Dependent type theory in its modern form borrows from the mathematical field of homotopy theory. Equality in homotopy theory has a geometric interpretation: The objects you work with are, loosely speaking, geometric objects and two points in a shape are said to be equal if you can draw a line from one point to the other within the shape. It may seem rather abstract that you have to think of, for example, the types of programs that produce a number as a geometric shape. However, using geometric paths as a concept of equality has many good consequences. In addition to fulfilling the things one normally requires of equality, one can, for example, prove that it supports functional extensionality.

Time

To most, the definition of 'programming language' includes Turing completeness, which loosely speaking means “everything a computer is capable of”. Type theory as a programming language is not Turing-complete by default, as it lacks general recursion, i.e., the ability to define a function that calls itself. The reason why this is not part of the standard package for type theory is that general recursion allows us to prove all statements in the logic, thus preventing us from using the theory as a mathematical logic.

Guarded recursion is a way to allow recursive definitions without allowing the pathological proofs of logical statements. Here, a tool from modal logic is used to describe recursion by adding an explicit marking in the language that the recursive call should happen 'later'. This adds a way for the language to keep track of the order in which different tasks are performed, and it can thus prevent a calculation from having to use the result of a program that is not run until later.

Verification of critical software

Guarded recursion and CTT existed before my work, and they have even been combined before in different ways. The difference between the existing systems and what is described in the article is the specific treatment of coinductive types. It is easiest to understand the difference in an example.

The archetypal coinductive type is a stream of inputs - for example, a temperature measurement from a nuclear reactor every second. To understand programs that depend on such a stream of inputs, we use a coinductive stream of numbers. The coinductive programs will automatically be productive. Roughly speaking, this is a guarantee that the program will always produce its output based on a temperature measurement in finite time.

Where co-induction becomes important is in the specification process. Previous systems had different and stricter restrictions on what information they had access to about their programs. Specifically, it was not possible to compare programs that update after each temperature measurement and those that aggregate data from for the day's run, despite the fact that they may be functionally equivalent.

In addition to this, we have extended the system with the so-called HITs. A simple example of an inductive type is lists. In type theory, you think of lists as being built up from an empty list by adding elements. So, we have two ways to make a list. Either we can take the empty list, or we can also add an element to an existing list. Now suppose we did not care about the order of the objects we have in our list. So, we think that in the logic you should see [a,b] and [b,a] as equal, which for us means that there should be a path between the two lists. There is no way to do that in the inductive type of lists, but with a higher inductive type such a path can be inserted manually. The situation would then be that you had three ways to create a list: the empty one, compositions as before and now a list which is on the path between [a,b] and [b,a].

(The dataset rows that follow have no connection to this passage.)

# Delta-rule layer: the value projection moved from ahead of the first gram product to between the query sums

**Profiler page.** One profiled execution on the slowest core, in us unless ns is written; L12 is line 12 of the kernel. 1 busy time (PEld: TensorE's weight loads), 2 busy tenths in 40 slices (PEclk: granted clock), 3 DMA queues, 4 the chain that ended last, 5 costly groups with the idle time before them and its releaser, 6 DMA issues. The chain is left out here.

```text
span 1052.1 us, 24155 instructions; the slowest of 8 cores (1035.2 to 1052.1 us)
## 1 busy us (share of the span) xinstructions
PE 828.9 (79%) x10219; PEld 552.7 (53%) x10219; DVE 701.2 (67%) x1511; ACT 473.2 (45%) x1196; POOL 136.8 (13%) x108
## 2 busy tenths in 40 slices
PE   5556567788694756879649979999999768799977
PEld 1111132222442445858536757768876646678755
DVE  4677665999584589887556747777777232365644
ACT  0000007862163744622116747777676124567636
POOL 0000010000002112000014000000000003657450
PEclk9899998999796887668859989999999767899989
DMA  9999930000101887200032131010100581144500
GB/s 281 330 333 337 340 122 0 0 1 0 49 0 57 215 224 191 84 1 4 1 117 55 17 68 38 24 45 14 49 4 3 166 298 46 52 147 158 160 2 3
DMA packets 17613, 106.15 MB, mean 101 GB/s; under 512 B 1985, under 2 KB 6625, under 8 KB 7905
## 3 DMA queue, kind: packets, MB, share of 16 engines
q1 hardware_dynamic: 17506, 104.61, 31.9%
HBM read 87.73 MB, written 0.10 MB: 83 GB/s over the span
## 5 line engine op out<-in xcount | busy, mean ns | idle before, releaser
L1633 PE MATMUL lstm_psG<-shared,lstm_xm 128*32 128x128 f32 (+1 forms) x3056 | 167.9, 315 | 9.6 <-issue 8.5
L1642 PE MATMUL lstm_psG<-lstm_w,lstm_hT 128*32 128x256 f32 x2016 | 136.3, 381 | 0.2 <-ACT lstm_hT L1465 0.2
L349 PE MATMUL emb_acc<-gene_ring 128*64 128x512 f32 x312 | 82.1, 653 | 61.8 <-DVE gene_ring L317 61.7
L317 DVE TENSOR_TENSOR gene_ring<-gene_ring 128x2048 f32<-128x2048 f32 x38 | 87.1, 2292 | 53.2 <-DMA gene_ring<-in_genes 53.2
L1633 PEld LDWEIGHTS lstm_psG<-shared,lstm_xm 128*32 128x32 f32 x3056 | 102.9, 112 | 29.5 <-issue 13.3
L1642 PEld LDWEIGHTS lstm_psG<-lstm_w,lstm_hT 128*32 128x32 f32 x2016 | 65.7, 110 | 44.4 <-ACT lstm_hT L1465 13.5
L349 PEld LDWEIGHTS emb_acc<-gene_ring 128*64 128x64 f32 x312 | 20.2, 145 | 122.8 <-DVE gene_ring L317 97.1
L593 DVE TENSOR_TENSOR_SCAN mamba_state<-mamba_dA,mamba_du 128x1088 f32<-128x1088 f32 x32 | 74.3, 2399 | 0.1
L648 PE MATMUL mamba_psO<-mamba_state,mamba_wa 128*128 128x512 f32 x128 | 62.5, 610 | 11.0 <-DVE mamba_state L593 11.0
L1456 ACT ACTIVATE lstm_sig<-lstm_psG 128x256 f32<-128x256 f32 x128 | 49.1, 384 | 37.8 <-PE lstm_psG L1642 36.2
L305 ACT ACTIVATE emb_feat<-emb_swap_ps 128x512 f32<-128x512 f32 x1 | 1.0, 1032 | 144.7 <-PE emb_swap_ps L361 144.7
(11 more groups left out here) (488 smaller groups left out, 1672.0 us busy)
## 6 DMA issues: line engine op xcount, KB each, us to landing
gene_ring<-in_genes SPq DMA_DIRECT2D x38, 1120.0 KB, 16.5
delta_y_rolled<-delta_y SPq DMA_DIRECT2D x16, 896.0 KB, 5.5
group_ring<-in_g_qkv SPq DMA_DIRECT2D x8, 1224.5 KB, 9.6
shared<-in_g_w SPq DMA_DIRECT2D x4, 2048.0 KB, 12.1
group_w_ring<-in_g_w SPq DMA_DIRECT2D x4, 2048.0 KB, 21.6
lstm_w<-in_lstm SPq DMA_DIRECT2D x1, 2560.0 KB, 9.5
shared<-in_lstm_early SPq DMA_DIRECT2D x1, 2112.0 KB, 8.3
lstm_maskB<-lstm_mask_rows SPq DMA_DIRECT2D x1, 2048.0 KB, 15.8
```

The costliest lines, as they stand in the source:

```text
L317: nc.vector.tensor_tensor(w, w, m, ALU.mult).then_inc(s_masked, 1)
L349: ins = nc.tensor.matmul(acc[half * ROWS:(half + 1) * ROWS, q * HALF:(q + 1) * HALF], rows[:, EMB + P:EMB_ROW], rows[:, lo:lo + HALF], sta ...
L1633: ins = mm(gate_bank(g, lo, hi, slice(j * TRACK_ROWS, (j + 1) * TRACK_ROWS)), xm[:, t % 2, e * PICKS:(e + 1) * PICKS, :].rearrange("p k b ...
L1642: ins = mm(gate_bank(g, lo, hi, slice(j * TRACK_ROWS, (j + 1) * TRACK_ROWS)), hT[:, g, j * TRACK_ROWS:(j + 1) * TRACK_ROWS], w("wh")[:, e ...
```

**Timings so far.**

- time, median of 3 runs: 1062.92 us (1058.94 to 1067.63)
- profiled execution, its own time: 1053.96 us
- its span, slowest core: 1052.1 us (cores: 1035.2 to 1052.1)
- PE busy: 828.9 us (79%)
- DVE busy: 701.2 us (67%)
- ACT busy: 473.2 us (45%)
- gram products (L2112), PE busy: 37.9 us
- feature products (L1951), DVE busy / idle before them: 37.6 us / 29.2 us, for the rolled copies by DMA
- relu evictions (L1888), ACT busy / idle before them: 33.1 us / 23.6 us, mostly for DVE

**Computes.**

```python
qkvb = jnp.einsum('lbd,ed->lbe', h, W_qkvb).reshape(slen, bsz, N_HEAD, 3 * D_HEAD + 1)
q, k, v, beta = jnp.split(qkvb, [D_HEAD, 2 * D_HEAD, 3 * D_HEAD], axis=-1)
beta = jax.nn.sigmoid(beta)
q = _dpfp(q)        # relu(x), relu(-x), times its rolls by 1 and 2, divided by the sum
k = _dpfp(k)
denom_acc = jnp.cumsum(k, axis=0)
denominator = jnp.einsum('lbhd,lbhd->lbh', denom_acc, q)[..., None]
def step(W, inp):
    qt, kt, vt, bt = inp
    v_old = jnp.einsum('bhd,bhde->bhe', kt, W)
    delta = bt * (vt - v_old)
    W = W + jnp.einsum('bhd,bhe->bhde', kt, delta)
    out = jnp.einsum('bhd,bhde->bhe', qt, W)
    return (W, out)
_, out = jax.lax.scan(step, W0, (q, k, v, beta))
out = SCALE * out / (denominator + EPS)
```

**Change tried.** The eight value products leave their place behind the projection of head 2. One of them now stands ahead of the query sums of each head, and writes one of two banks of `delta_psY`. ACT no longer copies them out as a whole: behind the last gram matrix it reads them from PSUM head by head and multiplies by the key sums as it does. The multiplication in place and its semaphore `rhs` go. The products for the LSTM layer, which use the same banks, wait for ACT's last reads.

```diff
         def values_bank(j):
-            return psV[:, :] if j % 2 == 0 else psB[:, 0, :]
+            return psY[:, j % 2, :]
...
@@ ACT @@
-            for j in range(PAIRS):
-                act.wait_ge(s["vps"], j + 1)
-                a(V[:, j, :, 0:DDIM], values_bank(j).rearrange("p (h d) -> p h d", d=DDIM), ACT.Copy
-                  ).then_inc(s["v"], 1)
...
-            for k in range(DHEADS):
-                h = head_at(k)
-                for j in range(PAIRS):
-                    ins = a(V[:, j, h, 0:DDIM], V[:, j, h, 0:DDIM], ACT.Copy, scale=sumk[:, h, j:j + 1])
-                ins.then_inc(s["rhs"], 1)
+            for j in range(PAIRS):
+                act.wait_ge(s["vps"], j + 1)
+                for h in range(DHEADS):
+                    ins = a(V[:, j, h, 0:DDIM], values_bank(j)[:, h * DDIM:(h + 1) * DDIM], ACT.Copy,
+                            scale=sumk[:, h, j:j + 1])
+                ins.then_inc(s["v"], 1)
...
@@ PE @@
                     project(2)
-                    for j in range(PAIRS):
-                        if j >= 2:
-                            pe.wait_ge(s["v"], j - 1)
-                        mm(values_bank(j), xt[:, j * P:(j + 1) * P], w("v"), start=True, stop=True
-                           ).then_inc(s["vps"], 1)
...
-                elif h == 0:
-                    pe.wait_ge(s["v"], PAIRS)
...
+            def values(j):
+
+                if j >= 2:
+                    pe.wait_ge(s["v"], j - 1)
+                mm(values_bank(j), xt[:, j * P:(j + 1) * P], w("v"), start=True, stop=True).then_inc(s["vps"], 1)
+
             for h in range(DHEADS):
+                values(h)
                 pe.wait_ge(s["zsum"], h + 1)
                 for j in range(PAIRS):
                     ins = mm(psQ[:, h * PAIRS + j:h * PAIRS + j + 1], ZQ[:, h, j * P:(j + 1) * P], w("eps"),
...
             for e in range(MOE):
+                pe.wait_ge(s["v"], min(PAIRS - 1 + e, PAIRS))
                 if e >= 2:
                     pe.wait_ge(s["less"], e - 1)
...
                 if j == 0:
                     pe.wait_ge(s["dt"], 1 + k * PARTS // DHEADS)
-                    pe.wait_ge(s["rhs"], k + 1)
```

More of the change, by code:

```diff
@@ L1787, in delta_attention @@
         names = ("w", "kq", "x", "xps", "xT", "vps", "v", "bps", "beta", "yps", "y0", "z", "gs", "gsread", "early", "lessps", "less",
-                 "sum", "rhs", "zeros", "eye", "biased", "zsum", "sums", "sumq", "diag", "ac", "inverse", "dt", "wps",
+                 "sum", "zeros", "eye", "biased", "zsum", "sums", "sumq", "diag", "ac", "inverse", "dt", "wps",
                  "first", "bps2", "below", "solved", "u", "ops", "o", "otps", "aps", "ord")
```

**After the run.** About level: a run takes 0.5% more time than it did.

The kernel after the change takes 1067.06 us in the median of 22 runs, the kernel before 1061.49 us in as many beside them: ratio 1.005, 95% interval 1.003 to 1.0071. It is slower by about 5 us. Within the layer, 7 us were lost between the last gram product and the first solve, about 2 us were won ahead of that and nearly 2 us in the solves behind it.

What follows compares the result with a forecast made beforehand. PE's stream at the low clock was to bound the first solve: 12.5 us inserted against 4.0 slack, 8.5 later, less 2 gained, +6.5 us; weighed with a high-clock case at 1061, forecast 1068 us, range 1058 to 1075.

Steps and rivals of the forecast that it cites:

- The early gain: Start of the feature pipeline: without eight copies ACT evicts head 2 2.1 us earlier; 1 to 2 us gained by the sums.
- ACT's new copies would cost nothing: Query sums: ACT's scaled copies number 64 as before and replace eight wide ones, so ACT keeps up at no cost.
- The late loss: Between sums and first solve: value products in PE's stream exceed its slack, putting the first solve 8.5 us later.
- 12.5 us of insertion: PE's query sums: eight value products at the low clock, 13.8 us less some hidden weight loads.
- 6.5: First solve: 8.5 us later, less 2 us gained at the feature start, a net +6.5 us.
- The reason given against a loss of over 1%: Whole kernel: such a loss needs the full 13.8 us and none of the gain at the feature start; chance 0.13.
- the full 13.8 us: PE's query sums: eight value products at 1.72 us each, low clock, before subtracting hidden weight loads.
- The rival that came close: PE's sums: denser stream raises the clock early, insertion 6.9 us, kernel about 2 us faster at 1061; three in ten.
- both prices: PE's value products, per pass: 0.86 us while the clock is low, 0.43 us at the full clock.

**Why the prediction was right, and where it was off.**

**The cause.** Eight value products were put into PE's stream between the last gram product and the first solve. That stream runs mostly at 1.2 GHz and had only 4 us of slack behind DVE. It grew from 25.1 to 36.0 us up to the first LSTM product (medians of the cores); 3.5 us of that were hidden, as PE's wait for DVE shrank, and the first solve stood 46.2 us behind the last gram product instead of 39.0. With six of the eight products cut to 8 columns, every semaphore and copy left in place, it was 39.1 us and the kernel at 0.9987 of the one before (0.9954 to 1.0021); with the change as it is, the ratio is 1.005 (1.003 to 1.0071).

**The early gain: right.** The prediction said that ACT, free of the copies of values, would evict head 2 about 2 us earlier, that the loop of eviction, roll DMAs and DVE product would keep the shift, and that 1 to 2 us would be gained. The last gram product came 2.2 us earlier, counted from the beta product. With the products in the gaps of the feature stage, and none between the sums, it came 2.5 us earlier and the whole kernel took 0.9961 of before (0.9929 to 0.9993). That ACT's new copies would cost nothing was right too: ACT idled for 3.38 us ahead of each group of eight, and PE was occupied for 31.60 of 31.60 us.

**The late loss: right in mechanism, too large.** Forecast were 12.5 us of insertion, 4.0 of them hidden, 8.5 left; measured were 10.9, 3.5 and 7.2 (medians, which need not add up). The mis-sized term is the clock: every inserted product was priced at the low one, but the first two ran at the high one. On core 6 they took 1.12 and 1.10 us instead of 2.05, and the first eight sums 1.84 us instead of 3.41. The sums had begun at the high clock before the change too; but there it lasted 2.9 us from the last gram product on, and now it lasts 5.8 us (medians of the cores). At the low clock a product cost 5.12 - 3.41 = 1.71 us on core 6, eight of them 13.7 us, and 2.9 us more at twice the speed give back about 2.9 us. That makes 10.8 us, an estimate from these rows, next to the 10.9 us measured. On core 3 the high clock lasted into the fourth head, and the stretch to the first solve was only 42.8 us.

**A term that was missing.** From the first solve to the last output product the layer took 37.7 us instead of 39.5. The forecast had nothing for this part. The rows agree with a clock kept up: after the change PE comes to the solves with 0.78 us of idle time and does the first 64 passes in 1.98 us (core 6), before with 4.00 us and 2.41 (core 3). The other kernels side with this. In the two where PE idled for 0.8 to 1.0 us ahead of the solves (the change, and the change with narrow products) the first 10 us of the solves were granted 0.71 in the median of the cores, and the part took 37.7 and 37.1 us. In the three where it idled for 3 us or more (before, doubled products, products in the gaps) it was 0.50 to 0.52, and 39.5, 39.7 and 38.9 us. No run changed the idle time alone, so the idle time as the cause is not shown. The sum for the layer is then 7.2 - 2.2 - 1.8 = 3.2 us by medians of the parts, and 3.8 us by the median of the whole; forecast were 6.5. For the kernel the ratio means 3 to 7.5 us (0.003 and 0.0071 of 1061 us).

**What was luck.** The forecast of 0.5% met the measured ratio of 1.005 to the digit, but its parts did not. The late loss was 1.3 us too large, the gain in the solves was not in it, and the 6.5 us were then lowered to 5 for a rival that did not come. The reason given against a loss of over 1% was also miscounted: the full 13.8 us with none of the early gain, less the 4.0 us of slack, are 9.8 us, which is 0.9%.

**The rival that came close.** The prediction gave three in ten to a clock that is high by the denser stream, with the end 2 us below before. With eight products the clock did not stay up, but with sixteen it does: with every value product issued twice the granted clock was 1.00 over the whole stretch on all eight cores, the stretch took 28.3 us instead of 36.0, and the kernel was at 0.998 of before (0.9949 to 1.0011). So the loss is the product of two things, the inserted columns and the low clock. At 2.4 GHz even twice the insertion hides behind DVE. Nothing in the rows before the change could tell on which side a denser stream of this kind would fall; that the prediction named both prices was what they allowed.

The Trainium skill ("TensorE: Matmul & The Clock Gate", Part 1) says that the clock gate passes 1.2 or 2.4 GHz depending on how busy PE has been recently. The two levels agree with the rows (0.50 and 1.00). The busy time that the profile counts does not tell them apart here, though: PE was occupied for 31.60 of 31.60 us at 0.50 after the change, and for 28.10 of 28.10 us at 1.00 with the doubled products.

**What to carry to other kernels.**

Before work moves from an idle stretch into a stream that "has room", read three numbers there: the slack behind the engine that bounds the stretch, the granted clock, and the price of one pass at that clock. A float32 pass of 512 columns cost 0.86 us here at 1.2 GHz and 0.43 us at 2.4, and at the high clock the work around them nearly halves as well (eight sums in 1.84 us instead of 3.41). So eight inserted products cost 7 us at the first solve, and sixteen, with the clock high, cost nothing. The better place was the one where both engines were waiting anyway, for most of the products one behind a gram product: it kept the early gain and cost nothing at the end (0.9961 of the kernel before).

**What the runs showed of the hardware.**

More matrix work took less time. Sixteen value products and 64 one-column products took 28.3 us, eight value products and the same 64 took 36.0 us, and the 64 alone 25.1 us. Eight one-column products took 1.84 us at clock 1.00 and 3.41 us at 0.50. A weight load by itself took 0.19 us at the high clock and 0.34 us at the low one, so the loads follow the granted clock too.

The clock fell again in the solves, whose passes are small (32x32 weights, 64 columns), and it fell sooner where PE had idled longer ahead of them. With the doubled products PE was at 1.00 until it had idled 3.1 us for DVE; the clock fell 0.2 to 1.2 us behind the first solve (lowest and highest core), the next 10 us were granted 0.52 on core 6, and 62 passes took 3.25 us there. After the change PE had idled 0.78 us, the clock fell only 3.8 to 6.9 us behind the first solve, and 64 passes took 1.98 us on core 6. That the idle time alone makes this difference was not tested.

The basic research perspectives are long, and we are some years away from having an implemented programming language based on CCTT, but the article has provided a direction to work in.

The broad perspective of the article is that we are now adding one of the most important properties of type theory to the system: The ability to define new typeformers on-the-fly. If you have a problem that can be solved mathematically with coinduction, it can probably be described in the article’s system and thus justified mathematically.